I suppose I should tell you why I wrote this book, well, it's like this. I was drifting from church to church looking for the right one. The true church. Unfortunately it seemed that none of them upheld the correct doctrines. My eternal soul is begging for salvation and there seemed no one was here to help me. I was very depressed. But I still read the Bible cover to cover, over and over. One day as I was reading through James and read the passage "If any man lacks wisdom let him ask God." I don't know why I hadn't noticed it before. I quickly ran to the woods and tripped over a log in my hurry. Since I was on my knees anyway at this point I decided this is where I should pray.
Dear God,
I am young and pretty ignorant according to most people. I've read your book and enjoy it greatly. Well lately it seems like none of the churches around here have the truth. Can you tell me which is the true church? It says here you'll give me wisdom if I ask. I want to know.
Amen.
There was a bright light that shined above my head as I finished my prayer. I tried to look up but was blinded. "Hello, I'm Jesus Christ." Came a voice, "You know you're right, these churches are all corrupt. Bunch of a apostates. You know they all came from that whore of Babylon. What do you expect?" "Wow, Jesus Christ, will you sign my book?" I asked eagerly. "That book is a waste of time. Do you really believe that after 2000 years, it has stayed the same?" Jesus then floated the book out of my hands and burned it in mid air. "Tell you what I'm going to do. I am going to help you right a new book. One that is not corrupt." "But who would believe it came from you?" "You ever seen a Tel-evangelist?" "Well, yeah." "You tell people 'Jesus said so' and most people will believe anything you have to say." "Oh. Neat."
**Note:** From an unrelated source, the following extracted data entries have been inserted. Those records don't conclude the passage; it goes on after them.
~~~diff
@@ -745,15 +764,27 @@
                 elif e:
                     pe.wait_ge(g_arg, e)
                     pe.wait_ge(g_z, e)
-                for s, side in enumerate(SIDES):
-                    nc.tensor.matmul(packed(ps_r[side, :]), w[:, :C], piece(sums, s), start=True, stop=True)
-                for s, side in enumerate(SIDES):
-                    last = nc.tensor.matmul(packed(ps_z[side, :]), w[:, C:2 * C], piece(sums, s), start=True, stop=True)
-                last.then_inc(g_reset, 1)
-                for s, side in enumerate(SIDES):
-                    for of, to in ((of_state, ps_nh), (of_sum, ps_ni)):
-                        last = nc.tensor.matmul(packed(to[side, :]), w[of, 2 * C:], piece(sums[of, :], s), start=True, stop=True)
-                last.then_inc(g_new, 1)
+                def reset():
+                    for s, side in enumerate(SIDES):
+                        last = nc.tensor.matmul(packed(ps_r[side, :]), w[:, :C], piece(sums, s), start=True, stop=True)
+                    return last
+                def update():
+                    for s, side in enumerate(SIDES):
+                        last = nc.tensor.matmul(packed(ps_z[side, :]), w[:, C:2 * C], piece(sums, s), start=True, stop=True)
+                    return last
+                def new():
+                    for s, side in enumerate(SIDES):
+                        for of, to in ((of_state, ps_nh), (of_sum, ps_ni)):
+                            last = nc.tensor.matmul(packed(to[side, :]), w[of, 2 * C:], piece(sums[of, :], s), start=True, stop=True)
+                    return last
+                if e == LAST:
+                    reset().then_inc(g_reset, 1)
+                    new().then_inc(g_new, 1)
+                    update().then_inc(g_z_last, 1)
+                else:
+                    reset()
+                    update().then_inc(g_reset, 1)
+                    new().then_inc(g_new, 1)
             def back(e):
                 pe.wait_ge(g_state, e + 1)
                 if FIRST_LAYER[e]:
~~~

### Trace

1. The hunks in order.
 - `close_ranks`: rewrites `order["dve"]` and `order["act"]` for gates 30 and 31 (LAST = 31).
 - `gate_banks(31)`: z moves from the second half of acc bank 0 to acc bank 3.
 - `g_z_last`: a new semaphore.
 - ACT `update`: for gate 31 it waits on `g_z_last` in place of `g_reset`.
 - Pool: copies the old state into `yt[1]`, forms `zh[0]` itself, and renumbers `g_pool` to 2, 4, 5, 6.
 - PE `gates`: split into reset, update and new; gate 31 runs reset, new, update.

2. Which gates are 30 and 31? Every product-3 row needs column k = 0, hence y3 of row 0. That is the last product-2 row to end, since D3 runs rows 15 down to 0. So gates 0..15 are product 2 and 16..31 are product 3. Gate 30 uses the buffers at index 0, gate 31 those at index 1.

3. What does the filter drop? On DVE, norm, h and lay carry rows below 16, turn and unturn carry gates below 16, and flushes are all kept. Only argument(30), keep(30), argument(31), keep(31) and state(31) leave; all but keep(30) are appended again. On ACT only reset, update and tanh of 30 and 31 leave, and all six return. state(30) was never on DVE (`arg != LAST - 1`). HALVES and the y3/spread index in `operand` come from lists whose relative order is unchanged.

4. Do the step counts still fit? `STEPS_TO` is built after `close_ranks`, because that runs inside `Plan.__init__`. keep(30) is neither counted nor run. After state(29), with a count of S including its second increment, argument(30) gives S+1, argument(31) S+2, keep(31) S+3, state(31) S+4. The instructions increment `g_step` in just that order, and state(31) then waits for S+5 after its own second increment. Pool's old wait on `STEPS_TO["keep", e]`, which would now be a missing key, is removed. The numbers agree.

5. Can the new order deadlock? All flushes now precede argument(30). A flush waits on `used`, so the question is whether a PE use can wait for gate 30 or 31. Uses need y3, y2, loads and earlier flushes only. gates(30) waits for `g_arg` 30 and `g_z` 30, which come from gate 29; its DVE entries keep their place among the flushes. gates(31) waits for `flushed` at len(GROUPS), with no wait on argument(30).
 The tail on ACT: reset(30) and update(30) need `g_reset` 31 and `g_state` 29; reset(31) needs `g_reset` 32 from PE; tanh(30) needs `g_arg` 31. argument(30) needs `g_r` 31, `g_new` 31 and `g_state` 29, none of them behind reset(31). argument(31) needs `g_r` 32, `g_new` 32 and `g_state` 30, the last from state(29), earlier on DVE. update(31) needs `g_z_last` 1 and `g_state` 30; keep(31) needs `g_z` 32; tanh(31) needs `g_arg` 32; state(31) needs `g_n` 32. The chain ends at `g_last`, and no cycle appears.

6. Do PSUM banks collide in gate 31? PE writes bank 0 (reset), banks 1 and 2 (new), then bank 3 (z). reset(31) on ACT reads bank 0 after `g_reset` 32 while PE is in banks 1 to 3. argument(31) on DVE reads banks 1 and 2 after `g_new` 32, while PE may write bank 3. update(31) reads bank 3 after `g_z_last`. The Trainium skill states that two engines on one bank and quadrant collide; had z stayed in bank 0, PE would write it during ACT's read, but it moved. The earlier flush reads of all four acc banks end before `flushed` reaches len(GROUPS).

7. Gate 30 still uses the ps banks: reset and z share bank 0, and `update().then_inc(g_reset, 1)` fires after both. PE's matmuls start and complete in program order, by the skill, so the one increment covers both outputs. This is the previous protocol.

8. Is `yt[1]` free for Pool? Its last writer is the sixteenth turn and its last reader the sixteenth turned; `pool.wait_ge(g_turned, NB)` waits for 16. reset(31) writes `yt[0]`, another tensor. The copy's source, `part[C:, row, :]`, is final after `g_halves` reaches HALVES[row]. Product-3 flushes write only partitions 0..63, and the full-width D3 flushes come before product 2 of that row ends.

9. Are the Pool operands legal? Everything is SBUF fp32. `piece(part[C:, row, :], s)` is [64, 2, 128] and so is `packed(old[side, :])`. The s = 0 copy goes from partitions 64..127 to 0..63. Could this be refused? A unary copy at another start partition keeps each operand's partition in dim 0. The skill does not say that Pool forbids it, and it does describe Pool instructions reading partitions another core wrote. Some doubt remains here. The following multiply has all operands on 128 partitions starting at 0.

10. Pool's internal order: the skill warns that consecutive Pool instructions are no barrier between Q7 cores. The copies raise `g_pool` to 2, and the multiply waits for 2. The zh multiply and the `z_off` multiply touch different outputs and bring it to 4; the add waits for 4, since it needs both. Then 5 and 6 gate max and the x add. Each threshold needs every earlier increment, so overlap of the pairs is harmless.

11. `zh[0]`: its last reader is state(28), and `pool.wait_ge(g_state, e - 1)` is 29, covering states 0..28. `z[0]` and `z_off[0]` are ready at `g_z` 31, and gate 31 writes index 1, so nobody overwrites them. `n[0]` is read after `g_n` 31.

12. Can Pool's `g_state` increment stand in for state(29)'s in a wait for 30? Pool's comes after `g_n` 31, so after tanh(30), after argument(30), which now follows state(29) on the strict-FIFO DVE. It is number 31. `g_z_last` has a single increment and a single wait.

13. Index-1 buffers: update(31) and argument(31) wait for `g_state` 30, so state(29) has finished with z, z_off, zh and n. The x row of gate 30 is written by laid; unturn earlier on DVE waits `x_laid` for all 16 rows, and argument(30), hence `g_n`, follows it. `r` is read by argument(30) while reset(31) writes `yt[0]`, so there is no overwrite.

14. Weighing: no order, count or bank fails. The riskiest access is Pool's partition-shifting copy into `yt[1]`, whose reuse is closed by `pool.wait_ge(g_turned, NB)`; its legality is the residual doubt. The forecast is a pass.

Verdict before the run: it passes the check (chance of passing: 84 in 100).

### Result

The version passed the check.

"But wait, doesn't there need to be two or three witnesses?" "Kid you got me cornered. Meet my dad." Another light came down from the sky. I looked and say a man with a great white beard and a slightly off white rob. "Hi. This is Jesus, my kid, in who I am well pleased." I could only stare in amazement. "Do you have a name?" "Father." "Oh…neat." "I got work to do, call me if you need me." And the light went away. "Well, what about the Holy Ghost?" Jesus looked around quick and then pointed to a tree. In it was a dove. "He's the quiet type." A light shined down on the dove and apparently scared it. The bird flew into the street and got nailed by a semi truck. "Gasp." I could only stare. "Come on, we have work to do." "But…"
Over the next several months I listened to the doctrines of Jesus and wrote them down. Most of the time Jesus sat in the recliner watching PAX TV cursing everyone who said "Jesus said so." He also drank a lot of wine. I began to think he really was a wine-o. But I couldn't complain, he tells the best stories when he's drunk.
Within a year I was ready to tell the world. I titled the book, "What Jesus Really Said." I was horrified at the response. Everyone was calling me the apostate. I tried to tell them it was all true. I ran crying home and went up to Jesus as asked "I thought you said…" "Are you better than me? I tried to tell people myself and within three years I was nailed to a cross. Do you have any idea how much that stings?" "I understand…." "Go back out there and preach the good news. Soon they will see your strength in the face of adversity and they will begin to follow you."
Sure enough. After being hit by a few cars, tarred and feathered, shot a couple time, I got a following. And soon after that I was on TV. FOX gave me the spot. The show was titled "Who Wants to Listen to a Jesus Freak?" I was living large. I had fame, money and Jesus Christ living in my home.
Then one day I returned home to find only a note. "Tomorrow your life will be required of you. Just make sure you call it martyrdom. Jesus" "Christ…" Well I went to bed and prepared myself for the next day. I went into the studio and took my seat. The show went on and out of the audience came a shot. Hit me right in the chest. I knew it was over but I would go to hell rather than not take my revenge on my killer. I spotted him in the audience and pulled out my gun from my desk and shot him in the head. "I have been slain as a lamb at the slaughter!" I died a happy man.
As I stood before the pearly gates I saw Jesus walk over. "Hey, how's it going?" I asked. "Going great! Thanks to your martyrdom I've got claims on millions of souls. Come with me!" He took my hand and walked me away from the gates. "Wait a second…shouldn't I be going through the gates?" "I know another way in." He responded. Well I knew that teaching. As sure enough there I was. Sitting in hell watching Tel-evangelists for all eternity on PAX TV. Jesus turned into his true form and sat down in his chair and began drinking wine and pointing out which were quotes from him. "You know, you say you're Jesus Christ and people will believe anything you tell them."
So that is why I am writing this book. Because just reading the Bible is not a substitute for understanding it. Because just blindly following those you trust is not a wise thing to do. I want to write a book that makes you think about what you believe and why. I don't expect anyone to agree with everything contained in "The Book of Ben" but I would hope everyone who reads it will take the time to consider what it says and take the time to evaluate it by the scriptures to see what they really say.